Once we move onto testing, we quickly see that no one’s program works all the time. There’s a good chance we’ll be able to easily find some cases that are obviously wrong. So I might end up with something like this:

I can see why our program might think this is an 8, if we filled in 3 or 4 cells on the left border it would definitely look like an 8. But, as humans, we can look at this and agree that it’s most likely a 3. To improve our program we can train it with this case. In our program it would like like this:

{ input: [1,1,1,1, 0,0,0,1, 0,0,0,1, 0,1,1,1, 0,0,0,1, 1,1,1,1], output: { 3: 1 } },

And, after we re-run our program and try again, it gets it right:

We had good discussion both before and after the activity. We talked about how this process is different than the ways we’ve implemented algorithms in class before, where we give the program a step-by-step procedure to follow that we can easily trace. In this task, we give the program examples and it comes up with the rules. It’s messy and not as predictable, but it’s quite powerful. Trying to write our own algorithm to take a list of 24 1’s and 0’s and determine what digit it most closely resembles would be very difficult and the edge cases would take a long time to account for.

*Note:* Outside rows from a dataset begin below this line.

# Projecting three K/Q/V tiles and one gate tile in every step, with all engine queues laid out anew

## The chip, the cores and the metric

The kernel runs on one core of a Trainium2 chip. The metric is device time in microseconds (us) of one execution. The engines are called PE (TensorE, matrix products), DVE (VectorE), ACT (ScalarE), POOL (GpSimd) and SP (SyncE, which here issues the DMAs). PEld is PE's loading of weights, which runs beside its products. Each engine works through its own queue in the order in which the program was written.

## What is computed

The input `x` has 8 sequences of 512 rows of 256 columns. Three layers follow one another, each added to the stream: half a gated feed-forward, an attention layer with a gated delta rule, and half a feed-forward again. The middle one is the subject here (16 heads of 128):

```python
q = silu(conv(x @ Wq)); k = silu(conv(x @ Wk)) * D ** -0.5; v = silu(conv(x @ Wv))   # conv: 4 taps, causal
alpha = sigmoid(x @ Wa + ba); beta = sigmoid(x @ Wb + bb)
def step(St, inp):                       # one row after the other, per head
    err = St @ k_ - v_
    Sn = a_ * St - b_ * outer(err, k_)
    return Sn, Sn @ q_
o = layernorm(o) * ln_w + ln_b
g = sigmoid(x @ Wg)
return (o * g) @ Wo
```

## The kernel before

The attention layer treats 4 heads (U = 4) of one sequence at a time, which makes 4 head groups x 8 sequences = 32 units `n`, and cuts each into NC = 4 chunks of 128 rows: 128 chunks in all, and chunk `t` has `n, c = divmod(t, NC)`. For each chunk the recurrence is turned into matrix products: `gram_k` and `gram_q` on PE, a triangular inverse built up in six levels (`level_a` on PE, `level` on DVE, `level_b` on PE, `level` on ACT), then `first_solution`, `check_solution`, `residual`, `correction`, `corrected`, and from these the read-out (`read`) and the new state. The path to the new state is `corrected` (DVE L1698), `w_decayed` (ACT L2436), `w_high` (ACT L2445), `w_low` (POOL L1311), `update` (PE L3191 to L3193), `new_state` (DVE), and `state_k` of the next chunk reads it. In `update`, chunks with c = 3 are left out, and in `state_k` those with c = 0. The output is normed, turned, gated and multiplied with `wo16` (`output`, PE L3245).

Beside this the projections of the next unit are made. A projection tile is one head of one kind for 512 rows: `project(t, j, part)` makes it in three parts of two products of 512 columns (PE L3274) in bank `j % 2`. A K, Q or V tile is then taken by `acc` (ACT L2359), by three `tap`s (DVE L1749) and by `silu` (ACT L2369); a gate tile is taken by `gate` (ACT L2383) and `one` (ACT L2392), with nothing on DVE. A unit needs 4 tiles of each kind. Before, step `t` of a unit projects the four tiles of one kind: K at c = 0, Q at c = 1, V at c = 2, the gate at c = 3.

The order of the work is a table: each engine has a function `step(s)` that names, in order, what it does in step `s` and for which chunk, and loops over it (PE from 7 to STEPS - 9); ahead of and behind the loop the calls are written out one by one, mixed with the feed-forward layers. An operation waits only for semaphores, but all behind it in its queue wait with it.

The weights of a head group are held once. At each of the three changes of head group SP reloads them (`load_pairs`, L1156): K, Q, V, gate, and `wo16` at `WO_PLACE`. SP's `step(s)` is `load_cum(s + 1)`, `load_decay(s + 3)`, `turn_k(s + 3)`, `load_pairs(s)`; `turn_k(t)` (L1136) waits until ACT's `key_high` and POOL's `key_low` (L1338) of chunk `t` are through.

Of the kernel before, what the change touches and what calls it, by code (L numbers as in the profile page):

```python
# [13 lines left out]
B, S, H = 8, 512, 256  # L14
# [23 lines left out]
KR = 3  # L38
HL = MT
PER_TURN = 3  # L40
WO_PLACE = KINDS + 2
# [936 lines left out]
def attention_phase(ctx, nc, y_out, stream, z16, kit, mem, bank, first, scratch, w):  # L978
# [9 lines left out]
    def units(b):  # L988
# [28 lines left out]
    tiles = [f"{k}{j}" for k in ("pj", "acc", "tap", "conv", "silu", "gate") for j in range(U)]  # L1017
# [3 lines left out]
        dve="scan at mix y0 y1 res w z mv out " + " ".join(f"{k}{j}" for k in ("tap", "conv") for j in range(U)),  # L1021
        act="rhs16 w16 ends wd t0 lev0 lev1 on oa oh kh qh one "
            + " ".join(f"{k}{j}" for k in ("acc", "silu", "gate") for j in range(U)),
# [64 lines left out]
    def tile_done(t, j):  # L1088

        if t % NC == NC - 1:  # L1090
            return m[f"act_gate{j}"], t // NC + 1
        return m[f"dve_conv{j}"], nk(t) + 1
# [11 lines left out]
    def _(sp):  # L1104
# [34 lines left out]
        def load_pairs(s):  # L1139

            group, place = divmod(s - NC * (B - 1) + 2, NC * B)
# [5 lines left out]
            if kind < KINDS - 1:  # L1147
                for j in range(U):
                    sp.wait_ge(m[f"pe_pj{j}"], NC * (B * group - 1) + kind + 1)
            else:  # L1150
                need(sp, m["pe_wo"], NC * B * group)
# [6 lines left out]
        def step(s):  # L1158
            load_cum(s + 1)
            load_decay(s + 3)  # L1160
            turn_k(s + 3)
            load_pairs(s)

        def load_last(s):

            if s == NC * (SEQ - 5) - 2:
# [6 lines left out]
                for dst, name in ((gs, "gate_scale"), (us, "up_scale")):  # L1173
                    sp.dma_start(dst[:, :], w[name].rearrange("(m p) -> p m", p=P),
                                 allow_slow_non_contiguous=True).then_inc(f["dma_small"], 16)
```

Here, if we find a case that doesn’t work, we just throw another line of training data at it.

And if we look back at those 5 steps of predictive modelling, we’ve done each one:

  • Obtaining data – coming up with different ways to represent the digits
  • Correctly formatting the data – putting them into lines of code that syntactically work in our program
  • Training a model with the data – running the program after we’ve input the new lines
  • Testing your model – trying it out, drawing digits and seeing if it gets them right
  • Improving your model – when we find failed cases, we add more training data (Which sends up back to step 1)

 

What’s next?

Teaching at the secondary level, we tend to go broad but not too deep. I expose the students to all kinds of topics in computer science but the main learning goal is to build their skills in engaging in the processes rather than remembering all the details of the content. But, every now and then, some students will really latch on to a particular topic we covered which could help inform future projects that they either complete for my class or on their own. There are lots of directions to go from this simple lesson.

Bigger Test Cases

We just looked at a 6×4 grid. The original data set I referenced, MNIST, represented hand drawn digits as 28×28 grids. Or if you want to move into image recognition, a single image could have thousands or even millions of pixels with different color data in each.

More Training Data

At the end of the activity, we might have generated dozens or depending on your class size, hundreds of test cases but in the world of Big Data, that’s miniscule. MNIST has 60,000 training cases and 10,000 for testing. And think about how much data you’d want to give to something like a self-driving car where lives are on the line. You will have to develop more sophisticated methods for collecting and using data if you want to start working with large quantities of it.

Offline Training

The program I wrote trains the model in real-time. Once you start using much larger sets of data the time it takes to train the program increases dramatically. To accommodate this, you will need to be able to train the data offline and generate a pre-trained network that you could plop into a website if you wanted people to present it without having to wait for it to re-train every time.

Resources

Between the time I ran this lesson and writing this post, A new javascript library was released by Google’s AI team: tensorflow.js. But if you really wanted to dig into machine learning, Javascript is not the best way to go due to performance. I like it for the classroom for the speed with which we can implement and test our programs. Using TensorFlow with Python would be a good route to explore.